Conhecer a percepção de profissionais de saúde acerca das ações de cuidado dispensadas às crianças com Síndrome Congênita do Zika Vírus e suas famílias.

MÉTODOS

Aspectos éticos

O estudo atendeu os preceitos éticos disciplinados pela Resolução 466/12 do Conselho Nacional de Saúde, sob Parecer favorável. Todos os participantes assinaram o Termo de Consentimento Livre e Esclarecido. Para garantir-lhes o anonimato, os registros das falas foram codificados com a letra “P” e um número indicativo da ordem de realização das entrevistas.

Tipo de estudo

Estudo descritivo, de natureza qualitativa, que utilizou como base conceitual os preceitos teóricos do SUS e cuja descrição seguiu o Consolidated Criteria for Reporting Qualitative Research (COREQ).

Procedimentos metodológicos

Cenário do estudo

Pesquisa realizada em uma instituição filantrópica especializada em reabilitação, diagnóstico, tratamento, concessão, adaptação e manutenção de tecnologia assistiva, situada em uma capital da Região Centro-Oeste do Brasil. O serviço dispõe de equipe multiprofissional composta por médicos, enfermeiros fisioterapeutas, fonoaudiólogos, psicólogos, terapeutas ocupacionais, assistentes sociais, nutricionistas, técnicos em órteses e próteses e educadores físicos. É referência municipal e estadual para a Rede de Atenção à Saúde de pessoas com deficiência intelectual, auditiva, visual e física. Os atendimentos são gratuitos e a admissão no serviço ocorre, exclusivamente, mediante encaminhamento via Sistema Nacional de Regulação e a frequência dos atendimentos é determinada diante das necessidades de cada paciente.

Fonte de dados

Foram incluídos no estudo profissionais de saúde com ensino superior que realizam/realizaram atendimento à criança com SCZ e suas famílias e que, por ocasião da coleta de dados, não estavam afastados, pela contingência adotada pela instituição, durante a pandemia causada pelo coronavírus. Por sua vez, adotou-se como critério de exclusão a indisponibilidade do profissional após três tentativas de agendamento de entrevista, em dias e horários distintos.

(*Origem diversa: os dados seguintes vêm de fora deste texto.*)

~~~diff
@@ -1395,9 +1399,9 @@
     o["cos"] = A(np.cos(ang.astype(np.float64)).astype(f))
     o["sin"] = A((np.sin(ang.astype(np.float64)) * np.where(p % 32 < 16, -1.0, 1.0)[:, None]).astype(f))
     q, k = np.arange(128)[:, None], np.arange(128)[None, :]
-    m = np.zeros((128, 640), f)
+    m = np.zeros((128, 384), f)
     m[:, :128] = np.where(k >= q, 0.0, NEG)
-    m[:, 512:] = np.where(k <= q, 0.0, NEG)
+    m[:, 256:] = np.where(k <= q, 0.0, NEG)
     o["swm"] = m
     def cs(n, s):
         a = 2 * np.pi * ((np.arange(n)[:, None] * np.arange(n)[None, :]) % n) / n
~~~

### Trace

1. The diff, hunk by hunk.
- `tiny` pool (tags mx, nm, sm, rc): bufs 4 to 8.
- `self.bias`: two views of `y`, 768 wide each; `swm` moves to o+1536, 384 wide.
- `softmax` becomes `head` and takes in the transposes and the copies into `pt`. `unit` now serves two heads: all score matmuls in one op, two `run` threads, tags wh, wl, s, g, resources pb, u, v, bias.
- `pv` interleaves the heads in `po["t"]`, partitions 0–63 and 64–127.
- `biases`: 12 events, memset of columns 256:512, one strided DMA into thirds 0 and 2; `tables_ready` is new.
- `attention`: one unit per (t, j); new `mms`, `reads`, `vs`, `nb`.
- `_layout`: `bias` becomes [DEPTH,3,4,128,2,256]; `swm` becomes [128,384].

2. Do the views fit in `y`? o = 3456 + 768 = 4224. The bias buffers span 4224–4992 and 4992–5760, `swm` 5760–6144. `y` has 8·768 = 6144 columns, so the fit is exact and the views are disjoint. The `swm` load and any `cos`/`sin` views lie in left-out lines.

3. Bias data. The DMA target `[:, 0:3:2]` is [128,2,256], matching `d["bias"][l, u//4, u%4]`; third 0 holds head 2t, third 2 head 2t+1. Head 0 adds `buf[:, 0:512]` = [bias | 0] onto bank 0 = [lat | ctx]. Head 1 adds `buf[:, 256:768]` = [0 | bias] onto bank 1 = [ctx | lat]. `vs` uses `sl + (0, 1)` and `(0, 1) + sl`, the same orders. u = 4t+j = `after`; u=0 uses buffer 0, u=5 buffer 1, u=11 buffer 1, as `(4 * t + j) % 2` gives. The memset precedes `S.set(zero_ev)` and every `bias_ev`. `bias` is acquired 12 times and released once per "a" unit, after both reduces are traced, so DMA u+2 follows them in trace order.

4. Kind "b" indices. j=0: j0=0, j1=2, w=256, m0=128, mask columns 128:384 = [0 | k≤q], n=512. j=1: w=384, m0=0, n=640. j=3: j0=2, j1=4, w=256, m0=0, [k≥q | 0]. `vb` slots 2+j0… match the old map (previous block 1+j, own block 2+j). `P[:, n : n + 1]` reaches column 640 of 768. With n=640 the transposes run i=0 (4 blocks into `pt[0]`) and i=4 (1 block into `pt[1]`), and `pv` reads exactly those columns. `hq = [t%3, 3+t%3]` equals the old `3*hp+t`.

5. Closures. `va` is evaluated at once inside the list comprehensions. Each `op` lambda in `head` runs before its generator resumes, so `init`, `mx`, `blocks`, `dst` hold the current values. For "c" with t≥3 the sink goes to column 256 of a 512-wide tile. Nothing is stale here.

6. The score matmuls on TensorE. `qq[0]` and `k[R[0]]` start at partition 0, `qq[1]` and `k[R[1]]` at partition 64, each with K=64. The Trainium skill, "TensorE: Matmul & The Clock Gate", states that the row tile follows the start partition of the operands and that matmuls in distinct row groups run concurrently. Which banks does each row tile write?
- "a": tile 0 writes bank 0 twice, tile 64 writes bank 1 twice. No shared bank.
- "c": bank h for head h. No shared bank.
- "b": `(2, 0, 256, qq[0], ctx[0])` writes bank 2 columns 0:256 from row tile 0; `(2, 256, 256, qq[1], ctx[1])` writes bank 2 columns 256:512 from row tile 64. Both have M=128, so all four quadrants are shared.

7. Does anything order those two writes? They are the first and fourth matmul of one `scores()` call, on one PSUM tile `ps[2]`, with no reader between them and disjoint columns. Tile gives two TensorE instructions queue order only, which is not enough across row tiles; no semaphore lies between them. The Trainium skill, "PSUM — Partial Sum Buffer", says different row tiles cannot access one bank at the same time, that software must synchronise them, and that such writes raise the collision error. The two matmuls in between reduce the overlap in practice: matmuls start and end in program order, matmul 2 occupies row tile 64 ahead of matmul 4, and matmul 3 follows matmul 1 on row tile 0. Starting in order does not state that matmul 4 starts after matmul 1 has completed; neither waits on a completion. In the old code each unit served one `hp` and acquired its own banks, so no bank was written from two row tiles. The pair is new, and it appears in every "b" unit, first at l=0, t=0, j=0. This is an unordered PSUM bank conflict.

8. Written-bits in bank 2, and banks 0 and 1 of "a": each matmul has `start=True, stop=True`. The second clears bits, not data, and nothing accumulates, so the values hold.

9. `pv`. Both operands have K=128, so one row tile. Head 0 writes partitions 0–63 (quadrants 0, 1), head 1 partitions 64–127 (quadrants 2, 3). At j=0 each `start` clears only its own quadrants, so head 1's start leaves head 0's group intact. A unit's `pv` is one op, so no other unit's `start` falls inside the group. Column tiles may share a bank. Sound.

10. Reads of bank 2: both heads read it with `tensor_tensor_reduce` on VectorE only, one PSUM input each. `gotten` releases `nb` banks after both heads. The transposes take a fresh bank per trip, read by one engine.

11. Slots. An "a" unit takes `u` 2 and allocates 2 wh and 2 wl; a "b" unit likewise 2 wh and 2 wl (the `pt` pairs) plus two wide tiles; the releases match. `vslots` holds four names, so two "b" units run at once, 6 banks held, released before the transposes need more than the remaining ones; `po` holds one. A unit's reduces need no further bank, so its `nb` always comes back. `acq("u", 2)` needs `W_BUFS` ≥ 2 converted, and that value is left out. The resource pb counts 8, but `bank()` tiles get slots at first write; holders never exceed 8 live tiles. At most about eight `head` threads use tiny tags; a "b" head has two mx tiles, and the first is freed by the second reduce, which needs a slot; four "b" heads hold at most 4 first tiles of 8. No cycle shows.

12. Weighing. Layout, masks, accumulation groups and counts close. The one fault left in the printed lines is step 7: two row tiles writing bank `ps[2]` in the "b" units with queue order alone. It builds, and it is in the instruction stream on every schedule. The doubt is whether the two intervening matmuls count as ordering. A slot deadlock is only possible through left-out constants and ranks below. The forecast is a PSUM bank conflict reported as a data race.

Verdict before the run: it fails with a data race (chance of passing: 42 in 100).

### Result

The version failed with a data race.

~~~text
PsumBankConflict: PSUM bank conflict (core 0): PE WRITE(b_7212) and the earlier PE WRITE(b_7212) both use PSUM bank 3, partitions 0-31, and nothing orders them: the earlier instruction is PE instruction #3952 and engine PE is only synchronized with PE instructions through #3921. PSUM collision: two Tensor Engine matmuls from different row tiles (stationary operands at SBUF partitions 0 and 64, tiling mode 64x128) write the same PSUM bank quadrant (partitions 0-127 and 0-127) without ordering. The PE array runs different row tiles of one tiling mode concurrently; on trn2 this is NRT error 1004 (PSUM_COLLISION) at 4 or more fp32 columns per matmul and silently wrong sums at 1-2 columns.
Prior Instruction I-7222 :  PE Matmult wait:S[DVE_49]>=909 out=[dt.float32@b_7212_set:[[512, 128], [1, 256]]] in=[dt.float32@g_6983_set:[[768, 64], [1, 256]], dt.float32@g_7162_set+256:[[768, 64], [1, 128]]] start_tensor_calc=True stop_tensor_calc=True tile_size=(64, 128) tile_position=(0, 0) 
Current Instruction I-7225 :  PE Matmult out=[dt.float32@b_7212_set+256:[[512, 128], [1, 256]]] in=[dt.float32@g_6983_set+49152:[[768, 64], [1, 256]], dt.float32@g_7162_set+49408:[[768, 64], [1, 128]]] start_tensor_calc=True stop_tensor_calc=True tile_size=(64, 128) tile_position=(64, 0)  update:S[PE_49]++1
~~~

Coleta e organização dos dados

Inicialmente, a pesquisadora principal consultou o cadastro geral de pacientes da instituição a fim de identificar as crianças que já foram ou são acompanhadas como SCZ (nove) no período 2015 a junho de 2020. Posteriormente, por meio dos históricos de atendimentos semanais e mensais dessas crianças, identificaram-se 30 profissionais elegíveis para o estudo. Desses, 15 estavam em atividade por ocasião da coleta de dados (um médico, um enfermeiro, um nutricionista, um assistente social, dois psicólogos, cinco fisioterapeutas e quatro terapeutas ocupacionais). Em seguida, a pesquisa foi divulgada a esses profissionais com apoio dos supervisores das categorias envolvidas no cuidado e todos foram convidados pessoalmente pela pesquisadora a participarem do estudo, sendo que um não aceitou participar e dois não conseguiram disponibilidade para a entrevista após três tentativas de agendamento.

A coleta de dados ocorreu entre setembro e outubro de 2020 mediante entrevistas previamente agendadas, conforme a disponibilidade dos participantes, de modo a não interferir na rotina de trabalho e realizadas em sala reservada na própria instituição. Elas foram audiogravadas após autorização, tiveram duração média de 60 minutos e realizadas pela pesquisadora principal, utilizando um roteiro constituído por questões relacionadas à caracterização dos participantes, uma questão norteadora, “Como ocorre o cuidado às crianças com SCZ e suas famílias?”, e algumas questões de apoio abordando estratégias para execução e manutenção do cuidado, atuação multiprofissional e conhecimento sobre a síndrome.

O encerramento da coleta seguiu o critério de suficiência quando o número de interlocutores e a qualidade de seus relatos já permitia refletir as múltiplas dimensões do objeto, a partir da reincidência e complementaridade das informações(1717 Minayo MCS. Amostragem e saturação em pesquisa qualitativa: consensos e controvérsias. Rev Pesqui Qual [Internet]. 2017[cited 2021 Feb 18];5(7):01-12. Available from: https://editora.sepq.org.br/rpq/article/view/82
https://editora.sepq.org.br/rpq/article/...
).

Análise dos dados

Todas as entrevistas foram transcritas na íntegra e submetidas à análise de conteúdo, modalidade temática, seguindo as etapas propostas(1818 Bardin L. Análise de conteúdo. Lisboa: Edições 70; 2016.). Na pré-análise, ocorreu a sistematização das ideias iniciais mediante organização do material, seguida de leitura exaustiva, com a identificação dos núcleos de sentido ante o objetivo do estudo. Na etapa de exploração do material, procedeu-se ao agrupamento em núcleos temáticos mediante um processo minucioso de leitura, classificação e agregação das unidades de significação(1818 Bardin L. Análise de conteúdo. Lisboa: Edições 70; 2016.), sendo elas: necessidades das famílias para manutenção do cuidado; planejamento das ações de cuidado; orientação das intervenções frente à condição crônica; atuação e comunicação da equipe multiprofissional; capacitação do profissional para o cuidado à criança com SCZ e suas famílias.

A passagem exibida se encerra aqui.